Inside Carnton, commandeered as a hospital by Gen. Nathan Bedford Forrest, hundreds of men died on the floors of every room and every porch while Carrie McGavock tore sheets and clothes for bandages, and two surgeons sawed away at the wounded.

Carrie existed; Carnton endures. One contemporary account observed, "Even her skirts were stained with blood from the gaping wounds of the dying men." Carrie died in 1905, long known as "the good Samaritan of Williamson County."

The years after the Civil War make her seem more remarkable. She and husband John McGavock reburied almost 1,500 Confederate soldiers behind their home. The family owning the land originally holding the dead in shallow graves had decided to plow over and plant the fields.

Carrie asked for the responsibility of reburial, recorded where each solider lay, traversed the cemetery daily, kept a book of the dead, wrote the bereaved. When Oscar Wilde made his American tour in 1882, he included a visit "to meet the Widow McGavock, the high priestess of the temple of dead boys," says an author's note.

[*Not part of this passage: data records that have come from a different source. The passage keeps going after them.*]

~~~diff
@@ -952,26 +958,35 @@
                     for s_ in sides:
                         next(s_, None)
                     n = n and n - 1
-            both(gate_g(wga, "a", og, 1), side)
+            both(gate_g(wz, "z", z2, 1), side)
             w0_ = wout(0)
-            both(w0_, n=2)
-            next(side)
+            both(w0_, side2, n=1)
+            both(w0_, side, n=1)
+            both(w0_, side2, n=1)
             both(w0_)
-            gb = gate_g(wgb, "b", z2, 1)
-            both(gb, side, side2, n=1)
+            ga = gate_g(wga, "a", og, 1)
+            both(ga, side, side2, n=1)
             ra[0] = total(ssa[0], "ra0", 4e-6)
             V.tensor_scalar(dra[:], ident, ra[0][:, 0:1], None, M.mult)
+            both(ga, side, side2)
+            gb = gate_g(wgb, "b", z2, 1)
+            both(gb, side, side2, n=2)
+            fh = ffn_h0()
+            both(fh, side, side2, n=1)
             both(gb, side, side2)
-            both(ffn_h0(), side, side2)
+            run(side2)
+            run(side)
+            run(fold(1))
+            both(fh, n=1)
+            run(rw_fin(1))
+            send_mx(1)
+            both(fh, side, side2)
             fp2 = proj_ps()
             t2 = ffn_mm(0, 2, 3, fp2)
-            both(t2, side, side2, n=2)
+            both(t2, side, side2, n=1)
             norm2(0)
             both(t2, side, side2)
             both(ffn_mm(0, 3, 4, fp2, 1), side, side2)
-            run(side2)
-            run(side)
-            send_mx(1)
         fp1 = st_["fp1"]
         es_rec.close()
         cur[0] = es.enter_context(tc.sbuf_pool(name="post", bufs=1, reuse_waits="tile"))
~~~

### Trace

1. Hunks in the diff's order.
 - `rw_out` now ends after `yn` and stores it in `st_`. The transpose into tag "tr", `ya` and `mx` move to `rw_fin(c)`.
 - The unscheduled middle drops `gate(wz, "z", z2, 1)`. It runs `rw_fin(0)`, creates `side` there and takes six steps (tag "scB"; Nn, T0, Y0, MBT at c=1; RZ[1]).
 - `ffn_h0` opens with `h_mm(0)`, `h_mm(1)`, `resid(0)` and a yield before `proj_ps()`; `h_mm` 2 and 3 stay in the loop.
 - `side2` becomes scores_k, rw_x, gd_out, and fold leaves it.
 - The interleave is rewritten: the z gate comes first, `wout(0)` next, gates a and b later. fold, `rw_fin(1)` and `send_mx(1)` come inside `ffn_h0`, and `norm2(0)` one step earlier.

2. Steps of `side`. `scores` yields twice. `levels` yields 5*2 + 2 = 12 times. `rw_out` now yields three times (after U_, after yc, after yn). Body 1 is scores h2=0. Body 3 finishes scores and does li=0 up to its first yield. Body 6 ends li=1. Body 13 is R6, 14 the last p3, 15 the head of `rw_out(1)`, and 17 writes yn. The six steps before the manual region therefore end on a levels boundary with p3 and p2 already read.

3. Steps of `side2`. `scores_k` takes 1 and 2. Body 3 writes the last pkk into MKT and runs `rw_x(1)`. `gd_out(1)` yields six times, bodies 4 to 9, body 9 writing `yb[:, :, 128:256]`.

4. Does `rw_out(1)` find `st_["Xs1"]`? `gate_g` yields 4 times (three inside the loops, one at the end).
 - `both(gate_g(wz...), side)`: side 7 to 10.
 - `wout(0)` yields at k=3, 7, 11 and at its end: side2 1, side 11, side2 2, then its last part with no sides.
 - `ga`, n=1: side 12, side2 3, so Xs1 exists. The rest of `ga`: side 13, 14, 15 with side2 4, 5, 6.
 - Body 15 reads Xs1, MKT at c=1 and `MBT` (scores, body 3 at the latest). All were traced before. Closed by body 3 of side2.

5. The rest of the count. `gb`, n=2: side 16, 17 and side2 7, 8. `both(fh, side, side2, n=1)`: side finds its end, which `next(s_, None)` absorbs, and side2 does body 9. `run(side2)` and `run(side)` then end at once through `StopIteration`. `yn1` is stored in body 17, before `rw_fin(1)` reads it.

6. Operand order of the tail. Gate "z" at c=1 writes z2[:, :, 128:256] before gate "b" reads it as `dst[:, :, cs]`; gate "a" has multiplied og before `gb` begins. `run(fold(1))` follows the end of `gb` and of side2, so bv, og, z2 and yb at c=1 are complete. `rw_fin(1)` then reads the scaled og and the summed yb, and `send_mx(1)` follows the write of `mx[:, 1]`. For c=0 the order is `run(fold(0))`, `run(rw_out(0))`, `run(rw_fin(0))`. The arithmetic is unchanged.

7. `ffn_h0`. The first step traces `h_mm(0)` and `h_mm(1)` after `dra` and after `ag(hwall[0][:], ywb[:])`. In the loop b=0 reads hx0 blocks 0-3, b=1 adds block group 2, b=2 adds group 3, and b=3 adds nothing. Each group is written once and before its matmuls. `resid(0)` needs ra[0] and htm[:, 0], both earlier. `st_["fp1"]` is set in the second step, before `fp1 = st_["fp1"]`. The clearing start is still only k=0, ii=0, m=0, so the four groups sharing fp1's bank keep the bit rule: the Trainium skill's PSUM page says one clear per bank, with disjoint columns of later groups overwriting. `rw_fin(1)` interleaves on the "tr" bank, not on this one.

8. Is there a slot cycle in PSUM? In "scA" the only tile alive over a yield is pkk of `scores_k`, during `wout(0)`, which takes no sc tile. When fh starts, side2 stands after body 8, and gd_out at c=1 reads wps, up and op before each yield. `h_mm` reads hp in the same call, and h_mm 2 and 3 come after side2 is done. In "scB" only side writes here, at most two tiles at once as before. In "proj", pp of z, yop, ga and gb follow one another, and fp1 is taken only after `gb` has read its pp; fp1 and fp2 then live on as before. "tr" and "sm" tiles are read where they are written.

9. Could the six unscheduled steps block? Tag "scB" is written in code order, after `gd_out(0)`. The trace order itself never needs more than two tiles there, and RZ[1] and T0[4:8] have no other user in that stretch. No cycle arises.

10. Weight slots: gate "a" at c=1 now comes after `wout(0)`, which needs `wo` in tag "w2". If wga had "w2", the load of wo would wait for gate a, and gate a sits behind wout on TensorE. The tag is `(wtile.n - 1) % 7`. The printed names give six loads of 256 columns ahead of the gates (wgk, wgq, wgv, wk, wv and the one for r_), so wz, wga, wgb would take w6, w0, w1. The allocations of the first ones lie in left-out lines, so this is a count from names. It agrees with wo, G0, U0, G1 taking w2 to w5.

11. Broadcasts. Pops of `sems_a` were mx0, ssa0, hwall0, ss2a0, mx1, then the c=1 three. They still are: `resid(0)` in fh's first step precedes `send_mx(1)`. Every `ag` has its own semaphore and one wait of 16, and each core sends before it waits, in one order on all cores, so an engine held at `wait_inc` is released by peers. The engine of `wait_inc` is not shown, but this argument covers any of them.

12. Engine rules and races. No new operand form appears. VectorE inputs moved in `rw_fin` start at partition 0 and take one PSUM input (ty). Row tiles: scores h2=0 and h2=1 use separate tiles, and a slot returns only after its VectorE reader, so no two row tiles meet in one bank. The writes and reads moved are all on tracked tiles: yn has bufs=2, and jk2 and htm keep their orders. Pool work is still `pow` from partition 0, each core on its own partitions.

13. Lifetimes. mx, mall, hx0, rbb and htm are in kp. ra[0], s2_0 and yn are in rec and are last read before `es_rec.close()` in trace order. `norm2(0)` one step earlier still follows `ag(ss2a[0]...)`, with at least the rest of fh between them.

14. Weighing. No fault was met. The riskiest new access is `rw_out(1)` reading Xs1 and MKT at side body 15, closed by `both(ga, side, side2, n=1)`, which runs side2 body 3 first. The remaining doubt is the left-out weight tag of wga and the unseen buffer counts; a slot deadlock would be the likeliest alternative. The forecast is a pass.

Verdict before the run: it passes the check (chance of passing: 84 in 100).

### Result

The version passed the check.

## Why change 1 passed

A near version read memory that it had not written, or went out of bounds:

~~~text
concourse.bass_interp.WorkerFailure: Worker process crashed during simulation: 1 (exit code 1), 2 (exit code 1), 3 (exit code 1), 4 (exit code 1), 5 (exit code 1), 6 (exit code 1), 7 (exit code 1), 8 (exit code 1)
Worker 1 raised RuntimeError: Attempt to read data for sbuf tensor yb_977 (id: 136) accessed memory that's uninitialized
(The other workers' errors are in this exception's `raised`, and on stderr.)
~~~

Carrie took care of the living, too, after the war. She grew up near New Orleans and would request two or three orphans a year from that city, educate them, then find them homes and jobs.

"The Widow of the South" resurrects Carrie not in a biography, but a novel. Author Robert Hicks writes, "My one true interest as a writer has always been in Carrie, and in the people who moved in her orbit."

Unfortunately, Hicks does not stay with her voice but moves chapter by chapter through a variety of first-person narratives, often pit stops of 1 1/2 to 2 1/2 pages.

Hicks does create a number of intriguing, idiosyncratic characters not only in Carrie, John and Zachariah, but dying soldiers, neighbors with another tangled love story and Mariah, portrayed as both slave and friend.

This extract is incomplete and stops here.